Il s’est inscrit dans le programme Breizh Bocage et, avec l’appui d’un technicien de Dinan Agglomération, a planté 962 mètres linéaires de haies, cet hiver, qui seront complétés par 800 ml supplémentaires l’hiver prochain.

Au-delà des fonctionnalités écologiques et paysagères de son bocage, l’agriculteur compte le valoriser en broyant de jeunes branches (Bois Raméal Fragmenté BRF) pour apporter de la matière organique aux cultures.

Malo Letonturier est par ailleurs élu municipal et membre de la commission “Erosion” ; ce qui traduit certainement une sensibilité déjà avérée pour le bocage…

Dinan Agglomération : un terrain bocager dynamique

Malo Letonturier a bénéficié de l’accompagnement de Dinan Agglomération qui est l’une des collectivités les plus dynamiques de Bretagne pour améliorer le bocage sur son territoire. Avec près de 400 km plantés en 10 ans, elle a plus que compenser la disparition des haies sur la même période.

Pour Breizh Bocage, Dinan Agglomération assure la maîtrise d’ouvrage des actions de replantation sur un périmètre élargi de 118 000 ha couvrant Dinan Agglo, et l’amont des bassins versants de la Fresnaye et de la Rance (de Plévenon au Nord à Plumaugat au Sud et de Saint-Vran à L’Ouest à Pleudihen à l’Est). Sur la période 2020-2021, elle assure la maîtrise d’ouvrage de 57 km de plantations.
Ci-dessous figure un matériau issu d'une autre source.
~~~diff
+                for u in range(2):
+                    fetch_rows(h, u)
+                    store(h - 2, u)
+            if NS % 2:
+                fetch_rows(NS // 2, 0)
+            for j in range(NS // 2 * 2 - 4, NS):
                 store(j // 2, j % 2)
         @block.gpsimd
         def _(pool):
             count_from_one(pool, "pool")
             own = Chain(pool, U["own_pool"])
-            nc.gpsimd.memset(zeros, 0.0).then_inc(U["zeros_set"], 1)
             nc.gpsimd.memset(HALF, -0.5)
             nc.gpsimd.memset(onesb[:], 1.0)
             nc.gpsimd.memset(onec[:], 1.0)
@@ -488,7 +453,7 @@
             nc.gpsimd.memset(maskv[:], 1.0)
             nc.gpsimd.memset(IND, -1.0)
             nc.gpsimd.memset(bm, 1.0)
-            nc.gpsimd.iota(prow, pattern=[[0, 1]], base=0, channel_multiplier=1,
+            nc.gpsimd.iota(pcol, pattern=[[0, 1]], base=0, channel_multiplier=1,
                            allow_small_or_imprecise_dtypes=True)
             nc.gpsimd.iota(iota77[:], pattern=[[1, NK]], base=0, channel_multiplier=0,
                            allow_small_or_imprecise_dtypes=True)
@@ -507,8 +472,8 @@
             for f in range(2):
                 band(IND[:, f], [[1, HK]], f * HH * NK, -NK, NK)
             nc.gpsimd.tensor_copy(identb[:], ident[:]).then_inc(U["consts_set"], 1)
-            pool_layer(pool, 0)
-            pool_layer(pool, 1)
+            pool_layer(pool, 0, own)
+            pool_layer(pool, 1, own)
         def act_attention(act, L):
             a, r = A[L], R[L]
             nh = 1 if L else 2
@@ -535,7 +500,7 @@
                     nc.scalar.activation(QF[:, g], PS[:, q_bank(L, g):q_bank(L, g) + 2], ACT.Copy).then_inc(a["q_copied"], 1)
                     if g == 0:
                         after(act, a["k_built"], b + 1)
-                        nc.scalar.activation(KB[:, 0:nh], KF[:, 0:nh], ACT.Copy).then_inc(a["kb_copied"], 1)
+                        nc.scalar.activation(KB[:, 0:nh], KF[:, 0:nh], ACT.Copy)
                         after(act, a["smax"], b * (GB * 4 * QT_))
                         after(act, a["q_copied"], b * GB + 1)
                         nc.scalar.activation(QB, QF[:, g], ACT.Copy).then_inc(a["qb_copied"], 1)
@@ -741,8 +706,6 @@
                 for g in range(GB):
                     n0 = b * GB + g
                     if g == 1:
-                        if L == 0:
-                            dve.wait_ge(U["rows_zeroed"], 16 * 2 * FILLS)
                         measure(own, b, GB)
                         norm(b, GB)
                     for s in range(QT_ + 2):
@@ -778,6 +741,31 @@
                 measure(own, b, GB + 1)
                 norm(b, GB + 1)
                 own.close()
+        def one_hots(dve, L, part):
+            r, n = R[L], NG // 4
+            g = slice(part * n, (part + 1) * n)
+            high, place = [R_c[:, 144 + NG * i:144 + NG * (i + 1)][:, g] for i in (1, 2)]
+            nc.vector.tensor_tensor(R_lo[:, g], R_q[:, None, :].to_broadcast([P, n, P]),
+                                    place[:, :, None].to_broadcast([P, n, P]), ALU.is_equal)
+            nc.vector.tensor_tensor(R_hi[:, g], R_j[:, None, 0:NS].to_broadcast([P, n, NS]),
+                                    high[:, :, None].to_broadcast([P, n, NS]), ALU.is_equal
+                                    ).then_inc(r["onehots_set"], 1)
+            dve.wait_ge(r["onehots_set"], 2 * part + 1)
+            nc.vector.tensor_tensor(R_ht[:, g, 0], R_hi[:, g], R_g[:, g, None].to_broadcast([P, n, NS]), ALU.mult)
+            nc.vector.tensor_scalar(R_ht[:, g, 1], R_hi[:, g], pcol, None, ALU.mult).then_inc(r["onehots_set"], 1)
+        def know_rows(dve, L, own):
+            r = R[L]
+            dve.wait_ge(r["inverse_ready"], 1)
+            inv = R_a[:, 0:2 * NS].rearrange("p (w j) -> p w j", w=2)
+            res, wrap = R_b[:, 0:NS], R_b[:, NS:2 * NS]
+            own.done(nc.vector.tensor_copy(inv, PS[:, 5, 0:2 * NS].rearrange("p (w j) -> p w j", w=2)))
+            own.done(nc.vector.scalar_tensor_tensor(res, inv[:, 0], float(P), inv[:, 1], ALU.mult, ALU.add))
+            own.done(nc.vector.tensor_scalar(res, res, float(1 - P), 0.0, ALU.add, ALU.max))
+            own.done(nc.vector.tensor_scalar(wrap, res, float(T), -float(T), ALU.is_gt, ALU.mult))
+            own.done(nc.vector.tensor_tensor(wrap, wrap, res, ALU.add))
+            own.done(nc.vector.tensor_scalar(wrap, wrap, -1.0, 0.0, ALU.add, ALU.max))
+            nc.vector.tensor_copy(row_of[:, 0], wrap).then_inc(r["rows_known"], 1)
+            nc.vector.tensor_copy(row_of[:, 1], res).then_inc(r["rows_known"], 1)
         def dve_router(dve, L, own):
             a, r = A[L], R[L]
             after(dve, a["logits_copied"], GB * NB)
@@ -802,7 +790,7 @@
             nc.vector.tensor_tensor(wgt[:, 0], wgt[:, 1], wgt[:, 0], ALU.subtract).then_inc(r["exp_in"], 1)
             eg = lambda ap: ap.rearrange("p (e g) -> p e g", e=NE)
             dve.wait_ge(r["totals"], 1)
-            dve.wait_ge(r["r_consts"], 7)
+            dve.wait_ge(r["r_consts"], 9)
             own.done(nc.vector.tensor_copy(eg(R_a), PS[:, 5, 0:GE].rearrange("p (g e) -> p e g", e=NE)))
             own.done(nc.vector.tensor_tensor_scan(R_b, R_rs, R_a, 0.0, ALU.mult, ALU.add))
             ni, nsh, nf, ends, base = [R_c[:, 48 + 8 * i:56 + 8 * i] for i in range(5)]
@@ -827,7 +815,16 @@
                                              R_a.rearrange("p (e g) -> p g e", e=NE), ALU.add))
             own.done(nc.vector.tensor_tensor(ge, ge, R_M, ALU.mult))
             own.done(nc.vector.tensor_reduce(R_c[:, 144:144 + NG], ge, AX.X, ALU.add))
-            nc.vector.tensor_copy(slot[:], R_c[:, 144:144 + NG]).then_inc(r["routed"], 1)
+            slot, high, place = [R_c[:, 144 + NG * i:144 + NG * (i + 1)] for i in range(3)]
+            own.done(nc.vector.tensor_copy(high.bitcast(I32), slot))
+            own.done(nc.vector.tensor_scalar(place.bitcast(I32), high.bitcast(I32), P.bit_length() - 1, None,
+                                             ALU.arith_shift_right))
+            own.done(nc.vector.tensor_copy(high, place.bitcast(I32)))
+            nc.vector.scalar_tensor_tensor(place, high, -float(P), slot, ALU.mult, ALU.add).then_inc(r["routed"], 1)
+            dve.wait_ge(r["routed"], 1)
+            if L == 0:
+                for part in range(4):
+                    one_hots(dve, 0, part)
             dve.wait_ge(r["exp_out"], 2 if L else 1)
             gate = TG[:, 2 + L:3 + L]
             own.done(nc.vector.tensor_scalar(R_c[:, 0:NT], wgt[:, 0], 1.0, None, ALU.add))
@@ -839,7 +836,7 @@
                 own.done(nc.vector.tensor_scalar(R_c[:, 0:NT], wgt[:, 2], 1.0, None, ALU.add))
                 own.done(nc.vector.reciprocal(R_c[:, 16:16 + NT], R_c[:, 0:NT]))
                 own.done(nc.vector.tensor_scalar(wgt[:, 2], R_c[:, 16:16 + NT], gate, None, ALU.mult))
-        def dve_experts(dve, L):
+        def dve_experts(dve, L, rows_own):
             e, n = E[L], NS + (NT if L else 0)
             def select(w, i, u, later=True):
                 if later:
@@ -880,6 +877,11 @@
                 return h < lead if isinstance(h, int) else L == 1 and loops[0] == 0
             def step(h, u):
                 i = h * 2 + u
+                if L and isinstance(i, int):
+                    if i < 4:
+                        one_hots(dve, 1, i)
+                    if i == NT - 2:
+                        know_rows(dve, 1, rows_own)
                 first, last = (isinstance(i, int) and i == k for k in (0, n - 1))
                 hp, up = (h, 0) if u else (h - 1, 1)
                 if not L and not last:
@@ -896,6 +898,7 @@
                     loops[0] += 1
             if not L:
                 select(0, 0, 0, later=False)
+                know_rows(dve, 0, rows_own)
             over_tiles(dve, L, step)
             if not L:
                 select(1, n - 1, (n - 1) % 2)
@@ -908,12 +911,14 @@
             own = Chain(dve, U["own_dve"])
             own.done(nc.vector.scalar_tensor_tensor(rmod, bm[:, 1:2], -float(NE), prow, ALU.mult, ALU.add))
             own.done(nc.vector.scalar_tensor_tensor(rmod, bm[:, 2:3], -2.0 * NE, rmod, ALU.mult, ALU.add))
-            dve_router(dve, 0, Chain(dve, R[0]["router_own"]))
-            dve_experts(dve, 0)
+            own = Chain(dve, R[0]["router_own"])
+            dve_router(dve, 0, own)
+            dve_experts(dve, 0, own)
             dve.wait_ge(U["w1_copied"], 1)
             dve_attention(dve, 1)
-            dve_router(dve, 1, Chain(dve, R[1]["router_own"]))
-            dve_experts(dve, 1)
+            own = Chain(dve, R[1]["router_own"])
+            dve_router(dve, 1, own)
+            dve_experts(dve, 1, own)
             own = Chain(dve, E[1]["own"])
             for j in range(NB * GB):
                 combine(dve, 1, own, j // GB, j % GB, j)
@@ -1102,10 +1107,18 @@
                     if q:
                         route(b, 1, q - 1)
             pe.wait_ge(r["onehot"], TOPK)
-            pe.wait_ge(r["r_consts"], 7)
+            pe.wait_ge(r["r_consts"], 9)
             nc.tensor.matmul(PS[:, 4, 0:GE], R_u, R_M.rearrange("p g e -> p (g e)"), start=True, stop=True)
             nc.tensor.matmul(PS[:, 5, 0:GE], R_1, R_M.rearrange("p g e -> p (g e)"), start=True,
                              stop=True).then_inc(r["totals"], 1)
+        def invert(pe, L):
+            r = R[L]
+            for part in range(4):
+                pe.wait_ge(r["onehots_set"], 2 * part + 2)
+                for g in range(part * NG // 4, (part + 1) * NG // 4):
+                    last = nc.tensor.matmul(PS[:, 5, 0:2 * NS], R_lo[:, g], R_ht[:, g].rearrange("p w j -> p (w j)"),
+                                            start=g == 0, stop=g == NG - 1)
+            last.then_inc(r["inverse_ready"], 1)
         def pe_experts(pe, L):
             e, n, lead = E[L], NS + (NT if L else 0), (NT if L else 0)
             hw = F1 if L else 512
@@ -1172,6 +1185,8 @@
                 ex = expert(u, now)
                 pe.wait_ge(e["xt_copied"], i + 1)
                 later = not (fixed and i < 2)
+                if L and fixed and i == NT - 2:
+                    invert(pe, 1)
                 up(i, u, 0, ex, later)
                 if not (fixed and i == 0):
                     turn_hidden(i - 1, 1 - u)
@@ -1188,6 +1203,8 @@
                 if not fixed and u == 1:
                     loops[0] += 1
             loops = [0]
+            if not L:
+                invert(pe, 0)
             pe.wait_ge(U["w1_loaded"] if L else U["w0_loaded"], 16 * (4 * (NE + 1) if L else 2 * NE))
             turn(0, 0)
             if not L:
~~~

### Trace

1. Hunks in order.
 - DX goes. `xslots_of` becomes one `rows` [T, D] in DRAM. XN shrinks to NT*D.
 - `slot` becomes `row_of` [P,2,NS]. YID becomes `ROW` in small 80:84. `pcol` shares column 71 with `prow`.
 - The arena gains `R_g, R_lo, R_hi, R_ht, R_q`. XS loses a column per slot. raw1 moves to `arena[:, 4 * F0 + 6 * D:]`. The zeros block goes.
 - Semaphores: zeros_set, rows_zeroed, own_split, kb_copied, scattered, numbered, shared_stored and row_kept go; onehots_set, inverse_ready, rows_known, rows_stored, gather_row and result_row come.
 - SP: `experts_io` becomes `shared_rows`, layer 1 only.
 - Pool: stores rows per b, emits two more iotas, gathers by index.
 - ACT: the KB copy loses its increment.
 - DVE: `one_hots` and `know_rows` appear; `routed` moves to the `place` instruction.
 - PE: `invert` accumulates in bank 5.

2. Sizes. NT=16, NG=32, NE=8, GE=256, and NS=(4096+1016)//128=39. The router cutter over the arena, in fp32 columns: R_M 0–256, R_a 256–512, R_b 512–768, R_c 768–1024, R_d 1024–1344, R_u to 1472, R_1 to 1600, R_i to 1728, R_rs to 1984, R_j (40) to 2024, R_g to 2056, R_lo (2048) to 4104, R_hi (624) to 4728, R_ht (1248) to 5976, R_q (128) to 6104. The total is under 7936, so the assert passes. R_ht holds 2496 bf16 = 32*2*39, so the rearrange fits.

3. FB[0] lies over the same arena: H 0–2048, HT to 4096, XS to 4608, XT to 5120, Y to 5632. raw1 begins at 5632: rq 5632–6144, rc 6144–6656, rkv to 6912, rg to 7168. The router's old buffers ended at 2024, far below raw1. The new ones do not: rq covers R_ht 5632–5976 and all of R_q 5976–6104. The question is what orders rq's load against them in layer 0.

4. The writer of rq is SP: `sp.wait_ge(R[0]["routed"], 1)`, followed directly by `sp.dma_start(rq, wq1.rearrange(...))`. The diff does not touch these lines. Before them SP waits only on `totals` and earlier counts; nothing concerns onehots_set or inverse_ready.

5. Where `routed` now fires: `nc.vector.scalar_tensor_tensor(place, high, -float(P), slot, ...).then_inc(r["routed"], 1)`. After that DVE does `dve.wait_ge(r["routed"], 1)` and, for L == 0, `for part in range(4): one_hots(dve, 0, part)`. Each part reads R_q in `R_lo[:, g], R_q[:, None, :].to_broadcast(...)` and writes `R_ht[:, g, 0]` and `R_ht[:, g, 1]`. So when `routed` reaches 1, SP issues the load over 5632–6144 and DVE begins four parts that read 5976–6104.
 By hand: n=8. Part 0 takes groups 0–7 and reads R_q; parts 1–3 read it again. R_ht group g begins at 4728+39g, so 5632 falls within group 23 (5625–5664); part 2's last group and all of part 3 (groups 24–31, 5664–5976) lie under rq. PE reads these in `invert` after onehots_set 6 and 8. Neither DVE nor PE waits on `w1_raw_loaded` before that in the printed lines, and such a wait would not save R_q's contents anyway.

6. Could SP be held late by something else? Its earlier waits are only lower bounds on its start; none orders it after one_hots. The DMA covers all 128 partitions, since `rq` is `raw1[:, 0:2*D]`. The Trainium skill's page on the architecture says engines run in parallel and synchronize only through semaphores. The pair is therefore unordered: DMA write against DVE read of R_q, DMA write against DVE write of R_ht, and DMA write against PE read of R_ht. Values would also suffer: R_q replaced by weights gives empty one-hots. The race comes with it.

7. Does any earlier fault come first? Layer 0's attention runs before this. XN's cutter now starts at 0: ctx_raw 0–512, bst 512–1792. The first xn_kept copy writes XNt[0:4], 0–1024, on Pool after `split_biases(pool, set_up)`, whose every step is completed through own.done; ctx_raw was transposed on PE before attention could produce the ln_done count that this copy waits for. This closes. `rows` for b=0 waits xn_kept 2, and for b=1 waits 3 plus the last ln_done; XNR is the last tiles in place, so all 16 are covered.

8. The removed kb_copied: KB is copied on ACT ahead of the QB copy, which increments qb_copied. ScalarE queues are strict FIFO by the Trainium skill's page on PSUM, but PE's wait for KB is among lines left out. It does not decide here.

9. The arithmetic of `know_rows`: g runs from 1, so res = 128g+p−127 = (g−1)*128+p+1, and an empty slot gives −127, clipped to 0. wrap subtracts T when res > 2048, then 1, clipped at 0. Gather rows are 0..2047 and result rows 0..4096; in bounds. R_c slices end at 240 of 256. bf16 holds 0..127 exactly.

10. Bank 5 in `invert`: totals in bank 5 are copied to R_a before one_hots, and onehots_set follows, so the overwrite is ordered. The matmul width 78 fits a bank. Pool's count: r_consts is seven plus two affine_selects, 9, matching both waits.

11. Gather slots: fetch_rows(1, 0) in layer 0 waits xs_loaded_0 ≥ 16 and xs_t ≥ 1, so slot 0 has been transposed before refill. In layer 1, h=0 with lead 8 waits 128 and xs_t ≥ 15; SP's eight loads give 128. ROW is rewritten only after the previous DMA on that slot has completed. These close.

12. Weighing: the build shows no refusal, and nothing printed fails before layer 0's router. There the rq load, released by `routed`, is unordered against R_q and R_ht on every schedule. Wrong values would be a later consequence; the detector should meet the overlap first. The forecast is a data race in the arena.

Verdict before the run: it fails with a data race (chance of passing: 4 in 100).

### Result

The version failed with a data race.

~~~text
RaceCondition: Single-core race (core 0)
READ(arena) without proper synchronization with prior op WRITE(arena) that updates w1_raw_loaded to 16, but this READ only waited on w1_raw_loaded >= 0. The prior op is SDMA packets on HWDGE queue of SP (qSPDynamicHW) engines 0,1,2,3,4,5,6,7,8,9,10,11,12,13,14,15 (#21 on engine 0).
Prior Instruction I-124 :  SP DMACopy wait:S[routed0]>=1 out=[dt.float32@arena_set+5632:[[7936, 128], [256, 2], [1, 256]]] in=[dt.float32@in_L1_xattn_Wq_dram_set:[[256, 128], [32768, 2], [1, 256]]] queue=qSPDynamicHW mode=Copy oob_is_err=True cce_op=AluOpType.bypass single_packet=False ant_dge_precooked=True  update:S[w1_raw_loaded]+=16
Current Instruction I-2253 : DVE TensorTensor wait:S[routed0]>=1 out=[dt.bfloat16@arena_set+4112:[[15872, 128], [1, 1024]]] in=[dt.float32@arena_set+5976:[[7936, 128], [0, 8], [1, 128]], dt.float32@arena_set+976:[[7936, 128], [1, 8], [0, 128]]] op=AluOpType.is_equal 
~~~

Dinan Agglomération est également très investie sur la question de la valorisation des boisements. Fin 2019, elle a engagé une coopération LEADER transnationale filière bois énergie avec des partenaires locaux (SCIC ENR pays de Rance), nationaux (PNR boucles de seine normande) et européens (en Finlande : Thermopolis, qui est l’équivalent l’Agence régionale de l’énergie, et Metsakeskus, le Centre National forestier de Finlande).

Dans ce cadre, une étude du gisement bois énergie (naturel et industriels/déchets) a été réalisée en 2020 sur le territoire et la structuration (juridique, économique et financière) de la filière bois énergie sur son territoire fait actuellement l’objet de travaux.

Parallèlement, Dinan Agglomération assure une forme de promotion de la filière bois énergie avec un service de Conseil en Energie Partagé (CEP) pour accompagner les communes, les aider à maitriser leurs dépenses énergétiques et impulser des installations moins énergivores et décarbonées pouvant s’appuyer sur de la ressource locale (chaudières bois par exemple).

La collectivité travaille également sur la mise en place du label Haie sur son territoire.